## Problem
Below are the records. How many of their lines contain "kernel"? Give only the number.

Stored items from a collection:
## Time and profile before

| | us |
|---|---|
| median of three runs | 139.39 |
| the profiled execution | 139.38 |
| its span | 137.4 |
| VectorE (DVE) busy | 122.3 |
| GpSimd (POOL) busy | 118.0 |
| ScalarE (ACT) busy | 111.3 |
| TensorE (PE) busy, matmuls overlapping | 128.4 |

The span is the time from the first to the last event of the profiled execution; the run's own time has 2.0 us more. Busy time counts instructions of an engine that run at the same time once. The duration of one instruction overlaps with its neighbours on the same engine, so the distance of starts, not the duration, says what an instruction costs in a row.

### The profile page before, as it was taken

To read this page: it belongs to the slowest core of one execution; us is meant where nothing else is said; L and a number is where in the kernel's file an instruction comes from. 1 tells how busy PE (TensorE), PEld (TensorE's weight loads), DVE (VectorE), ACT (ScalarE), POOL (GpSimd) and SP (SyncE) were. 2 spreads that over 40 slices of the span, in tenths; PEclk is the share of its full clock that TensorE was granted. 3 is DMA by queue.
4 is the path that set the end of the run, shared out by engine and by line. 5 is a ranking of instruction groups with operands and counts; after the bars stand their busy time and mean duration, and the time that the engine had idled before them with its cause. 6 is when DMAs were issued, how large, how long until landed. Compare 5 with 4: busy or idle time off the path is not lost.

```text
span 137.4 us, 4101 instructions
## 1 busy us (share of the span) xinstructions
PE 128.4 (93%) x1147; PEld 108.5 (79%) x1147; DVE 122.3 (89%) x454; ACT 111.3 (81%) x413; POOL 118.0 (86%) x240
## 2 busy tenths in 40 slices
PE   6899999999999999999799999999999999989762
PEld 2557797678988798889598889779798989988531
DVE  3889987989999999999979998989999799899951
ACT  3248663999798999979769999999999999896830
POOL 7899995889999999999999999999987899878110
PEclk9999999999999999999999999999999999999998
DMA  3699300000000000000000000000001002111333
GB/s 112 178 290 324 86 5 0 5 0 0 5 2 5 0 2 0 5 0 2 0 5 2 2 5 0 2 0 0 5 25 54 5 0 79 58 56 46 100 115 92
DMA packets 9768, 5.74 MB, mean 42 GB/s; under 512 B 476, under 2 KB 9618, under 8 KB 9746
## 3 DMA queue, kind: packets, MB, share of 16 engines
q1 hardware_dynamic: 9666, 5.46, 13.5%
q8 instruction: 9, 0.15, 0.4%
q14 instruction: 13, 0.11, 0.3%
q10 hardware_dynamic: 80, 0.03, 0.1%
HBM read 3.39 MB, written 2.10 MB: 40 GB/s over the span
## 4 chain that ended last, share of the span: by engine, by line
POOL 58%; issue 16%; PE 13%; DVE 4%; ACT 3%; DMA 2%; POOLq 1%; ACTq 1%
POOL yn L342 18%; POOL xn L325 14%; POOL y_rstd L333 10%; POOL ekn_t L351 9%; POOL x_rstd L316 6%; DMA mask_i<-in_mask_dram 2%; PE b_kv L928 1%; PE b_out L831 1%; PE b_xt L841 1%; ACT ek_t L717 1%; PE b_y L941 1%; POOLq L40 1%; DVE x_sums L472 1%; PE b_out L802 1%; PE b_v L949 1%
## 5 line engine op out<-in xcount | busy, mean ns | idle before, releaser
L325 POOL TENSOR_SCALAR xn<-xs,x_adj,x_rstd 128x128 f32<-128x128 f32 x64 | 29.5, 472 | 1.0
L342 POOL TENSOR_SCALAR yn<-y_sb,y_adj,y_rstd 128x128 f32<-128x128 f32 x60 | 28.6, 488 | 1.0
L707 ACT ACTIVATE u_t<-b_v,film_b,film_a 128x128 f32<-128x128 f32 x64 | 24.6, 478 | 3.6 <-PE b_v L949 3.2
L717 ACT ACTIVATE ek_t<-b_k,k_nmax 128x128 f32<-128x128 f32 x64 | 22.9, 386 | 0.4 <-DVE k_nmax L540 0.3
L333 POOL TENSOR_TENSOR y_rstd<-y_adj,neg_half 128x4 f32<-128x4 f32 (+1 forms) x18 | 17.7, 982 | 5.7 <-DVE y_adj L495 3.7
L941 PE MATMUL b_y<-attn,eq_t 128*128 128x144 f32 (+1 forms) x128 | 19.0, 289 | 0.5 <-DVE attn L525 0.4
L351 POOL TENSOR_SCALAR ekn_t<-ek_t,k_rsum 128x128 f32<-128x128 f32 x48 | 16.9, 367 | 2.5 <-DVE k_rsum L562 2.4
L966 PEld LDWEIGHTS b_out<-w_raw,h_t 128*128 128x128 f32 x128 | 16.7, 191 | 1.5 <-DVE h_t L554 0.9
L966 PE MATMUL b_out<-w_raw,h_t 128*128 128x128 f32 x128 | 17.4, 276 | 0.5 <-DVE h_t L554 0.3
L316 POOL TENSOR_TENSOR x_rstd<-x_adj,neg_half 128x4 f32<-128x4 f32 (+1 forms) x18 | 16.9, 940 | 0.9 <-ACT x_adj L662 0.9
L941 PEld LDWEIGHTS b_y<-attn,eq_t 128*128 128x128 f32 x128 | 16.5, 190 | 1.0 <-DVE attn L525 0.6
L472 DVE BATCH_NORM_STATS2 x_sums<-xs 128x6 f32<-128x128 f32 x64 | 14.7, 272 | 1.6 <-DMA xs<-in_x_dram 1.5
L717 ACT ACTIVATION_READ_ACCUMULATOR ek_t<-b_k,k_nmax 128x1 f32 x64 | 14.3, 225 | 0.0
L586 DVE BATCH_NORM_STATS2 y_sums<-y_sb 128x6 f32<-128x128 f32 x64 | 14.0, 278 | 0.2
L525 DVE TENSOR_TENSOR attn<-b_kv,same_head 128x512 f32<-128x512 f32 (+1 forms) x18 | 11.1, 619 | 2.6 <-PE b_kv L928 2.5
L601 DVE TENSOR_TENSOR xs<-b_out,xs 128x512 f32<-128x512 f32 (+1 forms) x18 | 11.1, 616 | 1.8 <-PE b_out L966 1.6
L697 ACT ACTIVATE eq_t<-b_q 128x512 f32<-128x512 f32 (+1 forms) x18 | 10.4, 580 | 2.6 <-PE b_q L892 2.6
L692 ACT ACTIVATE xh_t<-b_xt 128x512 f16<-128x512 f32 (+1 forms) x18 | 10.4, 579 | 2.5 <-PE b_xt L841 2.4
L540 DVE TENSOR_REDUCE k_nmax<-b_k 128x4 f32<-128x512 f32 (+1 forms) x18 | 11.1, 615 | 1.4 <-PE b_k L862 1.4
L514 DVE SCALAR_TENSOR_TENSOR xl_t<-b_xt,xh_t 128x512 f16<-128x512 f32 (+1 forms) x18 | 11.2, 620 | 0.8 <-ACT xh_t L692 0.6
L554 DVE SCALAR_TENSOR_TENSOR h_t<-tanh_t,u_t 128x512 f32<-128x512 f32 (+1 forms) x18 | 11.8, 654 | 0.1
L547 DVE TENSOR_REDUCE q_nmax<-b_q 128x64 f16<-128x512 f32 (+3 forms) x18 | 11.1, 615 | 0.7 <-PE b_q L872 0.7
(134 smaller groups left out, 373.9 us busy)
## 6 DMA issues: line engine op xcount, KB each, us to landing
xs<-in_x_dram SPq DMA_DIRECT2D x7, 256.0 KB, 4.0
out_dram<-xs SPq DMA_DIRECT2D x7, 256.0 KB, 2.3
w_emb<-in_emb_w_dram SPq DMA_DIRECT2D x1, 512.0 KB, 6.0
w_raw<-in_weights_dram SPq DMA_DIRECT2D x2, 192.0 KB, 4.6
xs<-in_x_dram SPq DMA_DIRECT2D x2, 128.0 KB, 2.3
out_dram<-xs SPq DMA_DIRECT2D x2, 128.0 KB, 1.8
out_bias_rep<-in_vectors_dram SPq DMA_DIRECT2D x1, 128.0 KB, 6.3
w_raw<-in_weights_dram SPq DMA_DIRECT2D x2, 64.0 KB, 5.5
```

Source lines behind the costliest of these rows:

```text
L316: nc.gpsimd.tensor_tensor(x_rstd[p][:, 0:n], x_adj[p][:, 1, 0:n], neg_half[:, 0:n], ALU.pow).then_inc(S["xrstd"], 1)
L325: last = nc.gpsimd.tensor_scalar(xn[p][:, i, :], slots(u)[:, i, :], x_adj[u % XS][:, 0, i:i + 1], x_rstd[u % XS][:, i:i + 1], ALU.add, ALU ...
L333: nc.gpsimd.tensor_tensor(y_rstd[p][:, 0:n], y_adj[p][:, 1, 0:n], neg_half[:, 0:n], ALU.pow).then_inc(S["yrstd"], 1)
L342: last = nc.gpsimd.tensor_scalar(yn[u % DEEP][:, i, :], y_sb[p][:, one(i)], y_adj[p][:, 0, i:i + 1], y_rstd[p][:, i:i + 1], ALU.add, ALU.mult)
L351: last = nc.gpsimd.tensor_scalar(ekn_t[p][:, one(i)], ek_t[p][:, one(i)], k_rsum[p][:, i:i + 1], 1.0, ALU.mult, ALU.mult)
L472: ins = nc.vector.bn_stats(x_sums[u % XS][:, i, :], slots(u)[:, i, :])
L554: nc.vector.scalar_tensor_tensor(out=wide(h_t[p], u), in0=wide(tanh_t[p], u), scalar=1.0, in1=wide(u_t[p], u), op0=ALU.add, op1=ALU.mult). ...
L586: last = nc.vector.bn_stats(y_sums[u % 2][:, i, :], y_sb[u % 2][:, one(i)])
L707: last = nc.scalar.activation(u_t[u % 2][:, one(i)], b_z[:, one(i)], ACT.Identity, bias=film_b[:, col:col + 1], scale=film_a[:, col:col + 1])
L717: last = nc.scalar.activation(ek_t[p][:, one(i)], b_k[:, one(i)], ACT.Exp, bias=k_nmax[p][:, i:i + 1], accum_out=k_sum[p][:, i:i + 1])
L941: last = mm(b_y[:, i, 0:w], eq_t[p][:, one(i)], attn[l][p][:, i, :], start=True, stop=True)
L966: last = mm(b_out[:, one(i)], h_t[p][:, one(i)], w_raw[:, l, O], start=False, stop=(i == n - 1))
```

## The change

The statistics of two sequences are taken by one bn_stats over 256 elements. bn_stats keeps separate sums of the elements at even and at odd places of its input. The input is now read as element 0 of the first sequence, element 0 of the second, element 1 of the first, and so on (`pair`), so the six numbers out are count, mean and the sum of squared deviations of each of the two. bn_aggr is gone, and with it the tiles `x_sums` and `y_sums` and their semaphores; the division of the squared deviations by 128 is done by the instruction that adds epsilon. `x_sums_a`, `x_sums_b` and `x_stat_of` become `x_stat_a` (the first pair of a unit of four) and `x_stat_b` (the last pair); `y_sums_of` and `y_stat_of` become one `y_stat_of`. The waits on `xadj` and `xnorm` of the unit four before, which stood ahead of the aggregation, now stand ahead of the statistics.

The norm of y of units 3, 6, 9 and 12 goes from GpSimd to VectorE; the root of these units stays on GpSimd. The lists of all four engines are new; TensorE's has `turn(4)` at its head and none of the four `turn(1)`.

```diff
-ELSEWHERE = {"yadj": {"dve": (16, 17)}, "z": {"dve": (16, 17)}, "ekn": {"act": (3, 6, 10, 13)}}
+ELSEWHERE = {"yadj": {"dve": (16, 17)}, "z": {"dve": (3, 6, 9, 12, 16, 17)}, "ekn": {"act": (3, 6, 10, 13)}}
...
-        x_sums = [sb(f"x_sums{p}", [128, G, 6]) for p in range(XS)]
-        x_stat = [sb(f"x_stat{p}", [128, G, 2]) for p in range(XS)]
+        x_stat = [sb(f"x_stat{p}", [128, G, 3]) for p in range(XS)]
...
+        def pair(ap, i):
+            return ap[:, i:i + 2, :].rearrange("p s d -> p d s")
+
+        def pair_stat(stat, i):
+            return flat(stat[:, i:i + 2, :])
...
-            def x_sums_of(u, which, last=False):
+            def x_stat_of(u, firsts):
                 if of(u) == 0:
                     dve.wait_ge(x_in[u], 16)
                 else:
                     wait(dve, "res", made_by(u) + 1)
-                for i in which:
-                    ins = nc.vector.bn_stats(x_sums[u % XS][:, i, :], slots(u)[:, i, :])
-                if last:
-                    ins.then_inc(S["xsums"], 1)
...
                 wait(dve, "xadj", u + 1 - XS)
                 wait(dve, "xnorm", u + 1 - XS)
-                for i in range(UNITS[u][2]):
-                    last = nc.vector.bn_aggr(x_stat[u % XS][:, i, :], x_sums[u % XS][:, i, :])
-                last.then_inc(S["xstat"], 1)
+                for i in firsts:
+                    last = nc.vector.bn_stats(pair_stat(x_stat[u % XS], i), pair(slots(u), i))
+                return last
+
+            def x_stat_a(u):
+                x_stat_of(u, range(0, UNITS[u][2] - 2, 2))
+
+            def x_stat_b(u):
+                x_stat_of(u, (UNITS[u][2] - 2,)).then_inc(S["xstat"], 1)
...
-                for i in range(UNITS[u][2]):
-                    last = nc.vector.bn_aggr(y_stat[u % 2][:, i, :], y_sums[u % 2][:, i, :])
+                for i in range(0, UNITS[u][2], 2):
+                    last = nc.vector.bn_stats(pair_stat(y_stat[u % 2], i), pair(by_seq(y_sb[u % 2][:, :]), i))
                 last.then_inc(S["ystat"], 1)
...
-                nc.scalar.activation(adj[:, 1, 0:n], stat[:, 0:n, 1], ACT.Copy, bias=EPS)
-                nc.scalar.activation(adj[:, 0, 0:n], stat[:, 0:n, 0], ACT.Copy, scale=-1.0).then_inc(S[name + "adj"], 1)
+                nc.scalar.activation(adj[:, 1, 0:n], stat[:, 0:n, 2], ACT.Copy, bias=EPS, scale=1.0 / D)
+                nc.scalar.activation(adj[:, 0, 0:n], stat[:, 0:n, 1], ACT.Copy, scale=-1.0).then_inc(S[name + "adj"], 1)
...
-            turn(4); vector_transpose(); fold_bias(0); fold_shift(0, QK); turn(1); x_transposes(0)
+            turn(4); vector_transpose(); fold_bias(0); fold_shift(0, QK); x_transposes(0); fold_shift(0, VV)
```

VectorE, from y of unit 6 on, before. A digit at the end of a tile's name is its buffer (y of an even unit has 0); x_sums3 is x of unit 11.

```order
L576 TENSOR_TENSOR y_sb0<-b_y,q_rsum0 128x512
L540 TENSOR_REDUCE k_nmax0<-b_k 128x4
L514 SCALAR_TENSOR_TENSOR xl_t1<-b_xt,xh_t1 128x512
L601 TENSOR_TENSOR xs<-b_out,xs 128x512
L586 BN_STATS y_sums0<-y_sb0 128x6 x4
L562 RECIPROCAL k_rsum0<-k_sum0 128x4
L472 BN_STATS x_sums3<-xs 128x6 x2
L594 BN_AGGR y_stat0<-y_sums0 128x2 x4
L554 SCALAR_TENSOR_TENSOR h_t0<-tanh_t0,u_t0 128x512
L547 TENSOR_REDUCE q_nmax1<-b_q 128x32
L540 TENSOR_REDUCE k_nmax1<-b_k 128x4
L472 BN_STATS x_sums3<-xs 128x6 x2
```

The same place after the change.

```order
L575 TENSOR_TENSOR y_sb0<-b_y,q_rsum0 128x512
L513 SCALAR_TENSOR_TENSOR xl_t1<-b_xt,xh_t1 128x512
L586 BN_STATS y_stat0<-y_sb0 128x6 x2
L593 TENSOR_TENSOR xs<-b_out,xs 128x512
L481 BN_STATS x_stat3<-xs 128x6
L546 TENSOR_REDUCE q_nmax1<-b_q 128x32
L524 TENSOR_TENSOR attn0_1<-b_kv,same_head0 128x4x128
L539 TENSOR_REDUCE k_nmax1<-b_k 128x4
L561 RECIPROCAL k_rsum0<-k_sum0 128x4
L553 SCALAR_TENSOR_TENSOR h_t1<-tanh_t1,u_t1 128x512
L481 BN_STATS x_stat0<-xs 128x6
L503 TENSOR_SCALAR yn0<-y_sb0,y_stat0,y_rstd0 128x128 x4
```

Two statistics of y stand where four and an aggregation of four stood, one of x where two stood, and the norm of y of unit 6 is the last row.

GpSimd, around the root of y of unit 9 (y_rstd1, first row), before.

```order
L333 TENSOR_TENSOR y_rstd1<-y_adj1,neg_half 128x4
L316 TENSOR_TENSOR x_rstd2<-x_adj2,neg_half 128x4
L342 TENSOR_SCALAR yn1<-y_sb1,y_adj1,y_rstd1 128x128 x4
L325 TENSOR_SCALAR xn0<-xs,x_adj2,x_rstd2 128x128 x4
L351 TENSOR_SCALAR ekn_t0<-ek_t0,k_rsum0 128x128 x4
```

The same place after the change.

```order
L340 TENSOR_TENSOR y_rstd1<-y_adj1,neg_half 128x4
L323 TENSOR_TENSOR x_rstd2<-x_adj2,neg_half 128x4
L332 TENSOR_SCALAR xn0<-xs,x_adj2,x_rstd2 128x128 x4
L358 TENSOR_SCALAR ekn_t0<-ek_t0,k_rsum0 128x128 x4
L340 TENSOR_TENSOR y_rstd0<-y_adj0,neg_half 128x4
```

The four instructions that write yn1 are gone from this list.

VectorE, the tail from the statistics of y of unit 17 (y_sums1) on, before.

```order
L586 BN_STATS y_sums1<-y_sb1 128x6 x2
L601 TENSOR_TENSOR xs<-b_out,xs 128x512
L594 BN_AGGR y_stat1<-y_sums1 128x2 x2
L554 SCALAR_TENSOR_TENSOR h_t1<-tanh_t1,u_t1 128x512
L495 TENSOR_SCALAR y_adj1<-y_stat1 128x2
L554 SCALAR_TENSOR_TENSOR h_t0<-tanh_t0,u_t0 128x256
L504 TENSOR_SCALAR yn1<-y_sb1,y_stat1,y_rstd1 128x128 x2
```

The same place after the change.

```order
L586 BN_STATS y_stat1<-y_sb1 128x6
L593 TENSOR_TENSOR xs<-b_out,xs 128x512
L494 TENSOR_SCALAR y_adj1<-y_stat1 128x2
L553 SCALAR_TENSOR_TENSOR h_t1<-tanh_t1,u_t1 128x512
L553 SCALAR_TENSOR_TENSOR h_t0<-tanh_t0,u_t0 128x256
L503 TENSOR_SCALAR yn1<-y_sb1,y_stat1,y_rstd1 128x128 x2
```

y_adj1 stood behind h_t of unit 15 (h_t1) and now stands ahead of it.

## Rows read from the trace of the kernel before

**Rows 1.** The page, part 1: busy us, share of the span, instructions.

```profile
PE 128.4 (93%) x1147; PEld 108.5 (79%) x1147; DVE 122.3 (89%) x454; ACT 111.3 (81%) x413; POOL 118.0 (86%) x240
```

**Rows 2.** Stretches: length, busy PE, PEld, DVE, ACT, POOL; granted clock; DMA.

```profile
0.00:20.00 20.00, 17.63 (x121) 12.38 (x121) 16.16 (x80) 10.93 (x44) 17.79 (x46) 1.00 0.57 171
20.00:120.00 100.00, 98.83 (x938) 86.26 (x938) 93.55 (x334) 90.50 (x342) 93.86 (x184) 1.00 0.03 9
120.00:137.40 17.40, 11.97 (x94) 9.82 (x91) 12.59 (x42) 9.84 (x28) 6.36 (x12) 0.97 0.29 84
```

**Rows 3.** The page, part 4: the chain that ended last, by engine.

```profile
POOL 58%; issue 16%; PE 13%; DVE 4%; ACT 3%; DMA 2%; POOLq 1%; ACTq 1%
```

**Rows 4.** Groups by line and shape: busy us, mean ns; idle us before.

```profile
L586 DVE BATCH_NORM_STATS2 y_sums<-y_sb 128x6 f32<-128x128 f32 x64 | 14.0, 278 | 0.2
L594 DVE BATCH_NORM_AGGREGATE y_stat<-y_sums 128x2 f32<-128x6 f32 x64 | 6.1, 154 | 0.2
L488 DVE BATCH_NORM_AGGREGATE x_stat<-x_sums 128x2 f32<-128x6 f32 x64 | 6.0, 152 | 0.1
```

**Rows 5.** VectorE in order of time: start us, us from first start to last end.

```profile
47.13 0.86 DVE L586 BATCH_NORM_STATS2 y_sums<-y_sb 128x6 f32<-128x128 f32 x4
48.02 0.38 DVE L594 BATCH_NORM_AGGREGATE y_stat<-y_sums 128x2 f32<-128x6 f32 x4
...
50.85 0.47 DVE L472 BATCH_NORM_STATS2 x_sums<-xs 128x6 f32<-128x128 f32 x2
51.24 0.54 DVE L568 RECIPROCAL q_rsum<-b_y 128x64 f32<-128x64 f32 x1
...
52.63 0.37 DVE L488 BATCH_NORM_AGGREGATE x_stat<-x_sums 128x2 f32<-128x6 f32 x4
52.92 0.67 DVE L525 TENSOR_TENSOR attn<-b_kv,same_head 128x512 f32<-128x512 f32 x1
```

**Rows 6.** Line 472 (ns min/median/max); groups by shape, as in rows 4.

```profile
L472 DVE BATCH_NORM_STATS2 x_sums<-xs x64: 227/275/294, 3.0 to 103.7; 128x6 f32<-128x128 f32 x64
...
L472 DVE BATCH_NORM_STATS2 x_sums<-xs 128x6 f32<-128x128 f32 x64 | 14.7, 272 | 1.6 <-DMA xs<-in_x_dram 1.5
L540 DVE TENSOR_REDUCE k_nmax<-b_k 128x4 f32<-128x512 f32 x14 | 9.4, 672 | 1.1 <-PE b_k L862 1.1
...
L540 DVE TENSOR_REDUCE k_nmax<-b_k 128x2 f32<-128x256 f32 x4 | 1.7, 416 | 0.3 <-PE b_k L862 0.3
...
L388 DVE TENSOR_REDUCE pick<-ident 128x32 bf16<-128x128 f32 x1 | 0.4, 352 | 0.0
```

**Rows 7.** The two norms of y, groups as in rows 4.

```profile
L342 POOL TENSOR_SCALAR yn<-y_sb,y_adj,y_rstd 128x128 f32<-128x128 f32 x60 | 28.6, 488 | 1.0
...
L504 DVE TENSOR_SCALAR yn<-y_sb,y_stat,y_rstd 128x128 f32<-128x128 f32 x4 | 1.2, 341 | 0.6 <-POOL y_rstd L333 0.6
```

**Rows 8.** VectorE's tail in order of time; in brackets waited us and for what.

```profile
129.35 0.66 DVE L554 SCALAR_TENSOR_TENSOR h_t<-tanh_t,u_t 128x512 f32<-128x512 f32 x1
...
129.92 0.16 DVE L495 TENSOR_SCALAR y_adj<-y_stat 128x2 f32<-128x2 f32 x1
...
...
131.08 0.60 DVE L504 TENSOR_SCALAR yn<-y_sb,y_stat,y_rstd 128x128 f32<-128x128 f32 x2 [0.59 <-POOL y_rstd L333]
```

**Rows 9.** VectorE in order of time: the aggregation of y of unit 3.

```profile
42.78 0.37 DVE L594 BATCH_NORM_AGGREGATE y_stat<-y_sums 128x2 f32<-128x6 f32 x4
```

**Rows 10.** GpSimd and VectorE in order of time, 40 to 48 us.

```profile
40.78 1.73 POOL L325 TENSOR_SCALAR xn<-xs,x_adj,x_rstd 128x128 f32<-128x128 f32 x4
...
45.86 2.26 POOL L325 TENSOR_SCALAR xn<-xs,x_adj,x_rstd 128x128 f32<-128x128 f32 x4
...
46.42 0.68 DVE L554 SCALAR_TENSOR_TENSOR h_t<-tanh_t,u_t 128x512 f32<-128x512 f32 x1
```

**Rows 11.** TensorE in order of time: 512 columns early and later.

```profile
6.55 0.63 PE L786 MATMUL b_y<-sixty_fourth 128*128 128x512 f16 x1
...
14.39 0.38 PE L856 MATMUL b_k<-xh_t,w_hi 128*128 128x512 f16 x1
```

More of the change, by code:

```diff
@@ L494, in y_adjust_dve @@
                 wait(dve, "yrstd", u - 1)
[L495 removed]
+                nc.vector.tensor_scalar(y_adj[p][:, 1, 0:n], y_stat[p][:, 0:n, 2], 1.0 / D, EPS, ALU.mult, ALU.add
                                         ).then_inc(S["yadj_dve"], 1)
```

## The completed task
2